INSTRUCTIONS TO FOLLOW:
Please return every line in the following data that includes the string "makes".
Start of ENTRIES SUPPLIED
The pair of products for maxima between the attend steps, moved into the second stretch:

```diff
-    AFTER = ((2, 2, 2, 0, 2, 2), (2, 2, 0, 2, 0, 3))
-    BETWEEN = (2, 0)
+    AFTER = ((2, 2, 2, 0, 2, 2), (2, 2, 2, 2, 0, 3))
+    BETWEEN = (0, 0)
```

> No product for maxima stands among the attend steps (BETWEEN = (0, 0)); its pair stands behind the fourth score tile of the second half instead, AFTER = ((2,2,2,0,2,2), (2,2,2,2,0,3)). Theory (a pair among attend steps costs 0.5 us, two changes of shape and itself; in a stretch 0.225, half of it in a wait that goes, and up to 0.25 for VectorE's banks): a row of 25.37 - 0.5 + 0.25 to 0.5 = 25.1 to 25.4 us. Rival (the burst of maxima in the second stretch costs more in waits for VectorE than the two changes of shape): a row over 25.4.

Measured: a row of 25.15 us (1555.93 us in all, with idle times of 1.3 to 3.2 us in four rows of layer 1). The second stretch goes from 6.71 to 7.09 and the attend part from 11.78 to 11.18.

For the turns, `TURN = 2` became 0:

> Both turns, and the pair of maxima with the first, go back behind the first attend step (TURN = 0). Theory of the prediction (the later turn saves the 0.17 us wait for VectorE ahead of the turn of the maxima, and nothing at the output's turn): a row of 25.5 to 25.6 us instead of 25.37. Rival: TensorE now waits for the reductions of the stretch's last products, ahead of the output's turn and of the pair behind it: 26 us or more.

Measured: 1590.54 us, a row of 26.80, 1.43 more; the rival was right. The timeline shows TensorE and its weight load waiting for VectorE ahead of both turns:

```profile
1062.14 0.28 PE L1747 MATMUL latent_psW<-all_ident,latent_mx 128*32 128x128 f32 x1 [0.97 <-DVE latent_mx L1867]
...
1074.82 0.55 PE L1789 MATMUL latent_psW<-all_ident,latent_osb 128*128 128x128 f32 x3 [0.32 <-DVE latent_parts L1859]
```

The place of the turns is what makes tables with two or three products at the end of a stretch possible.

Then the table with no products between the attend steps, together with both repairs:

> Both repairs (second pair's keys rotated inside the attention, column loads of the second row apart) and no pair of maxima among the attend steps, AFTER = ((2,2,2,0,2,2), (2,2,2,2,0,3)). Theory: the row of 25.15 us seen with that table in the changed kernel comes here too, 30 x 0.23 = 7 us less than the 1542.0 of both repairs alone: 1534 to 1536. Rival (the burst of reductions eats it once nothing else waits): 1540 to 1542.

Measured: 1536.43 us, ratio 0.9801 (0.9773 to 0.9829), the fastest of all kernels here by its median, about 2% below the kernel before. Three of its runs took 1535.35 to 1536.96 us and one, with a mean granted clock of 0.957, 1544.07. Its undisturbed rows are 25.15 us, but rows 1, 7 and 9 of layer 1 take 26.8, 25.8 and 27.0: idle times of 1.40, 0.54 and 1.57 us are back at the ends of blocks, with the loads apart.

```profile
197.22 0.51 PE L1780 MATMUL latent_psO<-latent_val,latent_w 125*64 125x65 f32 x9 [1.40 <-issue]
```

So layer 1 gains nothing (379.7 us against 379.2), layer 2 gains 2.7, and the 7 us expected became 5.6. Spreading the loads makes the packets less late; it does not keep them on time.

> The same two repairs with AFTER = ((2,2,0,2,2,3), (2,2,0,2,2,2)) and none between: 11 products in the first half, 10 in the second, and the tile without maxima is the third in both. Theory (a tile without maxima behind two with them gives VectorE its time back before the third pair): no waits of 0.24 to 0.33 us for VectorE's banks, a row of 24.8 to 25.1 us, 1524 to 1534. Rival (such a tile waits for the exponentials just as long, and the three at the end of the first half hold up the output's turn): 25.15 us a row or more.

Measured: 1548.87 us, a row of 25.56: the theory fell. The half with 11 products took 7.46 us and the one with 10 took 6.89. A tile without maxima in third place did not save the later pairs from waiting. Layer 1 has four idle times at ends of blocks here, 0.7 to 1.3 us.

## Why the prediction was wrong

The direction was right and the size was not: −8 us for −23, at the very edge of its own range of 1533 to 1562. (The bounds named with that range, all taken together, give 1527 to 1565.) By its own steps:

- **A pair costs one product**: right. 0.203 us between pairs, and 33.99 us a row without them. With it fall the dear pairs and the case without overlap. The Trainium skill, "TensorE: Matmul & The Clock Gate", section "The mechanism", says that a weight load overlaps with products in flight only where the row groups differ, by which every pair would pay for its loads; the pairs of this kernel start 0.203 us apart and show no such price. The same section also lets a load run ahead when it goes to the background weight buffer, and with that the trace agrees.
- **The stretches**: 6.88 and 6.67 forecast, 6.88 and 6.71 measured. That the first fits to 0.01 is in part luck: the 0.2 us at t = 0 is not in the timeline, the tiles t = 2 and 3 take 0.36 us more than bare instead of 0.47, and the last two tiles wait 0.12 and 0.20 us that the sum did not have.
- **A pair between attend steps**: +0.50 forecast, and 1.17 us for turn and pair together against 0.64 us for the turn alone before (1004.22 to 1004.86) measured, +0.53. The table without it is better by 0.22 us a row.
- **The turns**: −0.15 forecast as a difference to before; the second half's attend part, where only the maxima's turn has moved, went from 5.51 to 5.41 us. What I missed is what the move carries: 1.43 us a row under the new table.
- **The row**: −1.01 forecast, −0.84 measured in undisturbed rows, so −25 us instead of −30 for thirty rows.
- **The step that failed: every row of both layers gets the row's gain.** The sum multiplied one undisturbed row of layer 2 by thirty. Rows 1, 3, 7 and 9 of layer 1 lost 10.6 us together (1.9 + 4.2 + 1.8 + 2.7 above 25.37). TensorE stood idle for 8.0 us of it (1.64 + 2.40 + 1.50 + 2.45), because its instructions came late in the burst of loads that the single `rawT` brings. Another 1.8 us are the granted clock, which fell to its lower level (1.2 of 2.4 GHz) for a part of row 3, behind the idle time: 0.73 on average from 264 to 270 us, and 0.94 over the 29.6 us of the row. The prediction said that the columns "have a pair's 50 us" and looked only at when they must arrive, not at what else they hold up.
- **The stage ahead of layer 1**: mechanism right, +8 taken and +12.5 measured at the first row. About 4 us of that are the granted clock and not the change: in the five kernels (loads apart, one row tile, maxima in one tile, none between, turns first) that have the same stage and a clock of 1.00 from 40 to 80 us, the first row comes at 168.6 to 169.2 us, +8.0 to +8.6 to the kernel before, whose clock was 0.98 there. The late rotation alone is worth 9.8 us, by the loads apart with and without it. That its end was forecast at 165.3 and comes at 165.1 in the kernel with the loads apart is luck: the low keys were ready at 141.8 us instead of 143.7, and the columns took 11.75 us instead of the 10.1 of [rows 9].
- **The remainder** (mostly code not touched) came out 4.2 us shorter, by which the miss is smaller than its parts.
End of ENTRIES SUPPLIED
Start of ENTRIES SUPPLIED
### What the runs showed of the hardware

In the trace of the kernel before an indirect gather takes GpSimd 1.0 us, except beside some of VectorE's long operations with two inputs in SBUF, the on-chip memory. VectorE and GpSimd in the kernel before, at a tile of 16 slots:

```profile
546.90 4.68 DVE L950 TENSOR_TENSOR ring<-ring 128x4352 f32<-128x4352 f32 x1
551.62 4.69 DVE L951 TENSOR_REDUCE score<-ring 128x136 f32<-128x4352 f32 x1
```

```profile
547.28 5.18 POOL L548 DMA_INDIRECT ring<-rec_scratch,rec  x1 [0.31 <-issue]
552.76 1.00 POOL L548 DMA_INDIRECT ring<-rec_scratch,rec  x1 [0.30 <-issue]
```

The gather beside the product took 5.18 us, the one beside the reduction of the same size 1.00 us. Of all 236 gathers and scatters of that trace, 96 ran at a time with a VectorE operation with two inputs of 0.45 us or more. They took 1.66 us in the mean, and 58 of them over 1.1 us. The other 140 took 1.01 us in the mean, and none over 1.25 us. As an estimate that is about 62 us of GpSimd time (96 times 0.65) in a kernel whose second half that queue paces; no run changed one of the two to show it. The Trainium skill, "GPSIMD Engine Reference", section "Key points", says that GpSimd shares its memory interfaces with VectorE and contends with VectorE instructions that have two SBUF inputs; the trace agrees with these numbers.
End of ENTRIES SUPPLIED
RESPONSE FOR THIS EXERCISE:
The place of the turns is what makes tables with two or three products at the end of a stretch possible.
So layer 1 gains nothing (379.7 us against 379.2), layer 2 gains 2.7, and the 7 us expected became 5.6. Spreading the loads makes the packets less late; it does not keep them on time.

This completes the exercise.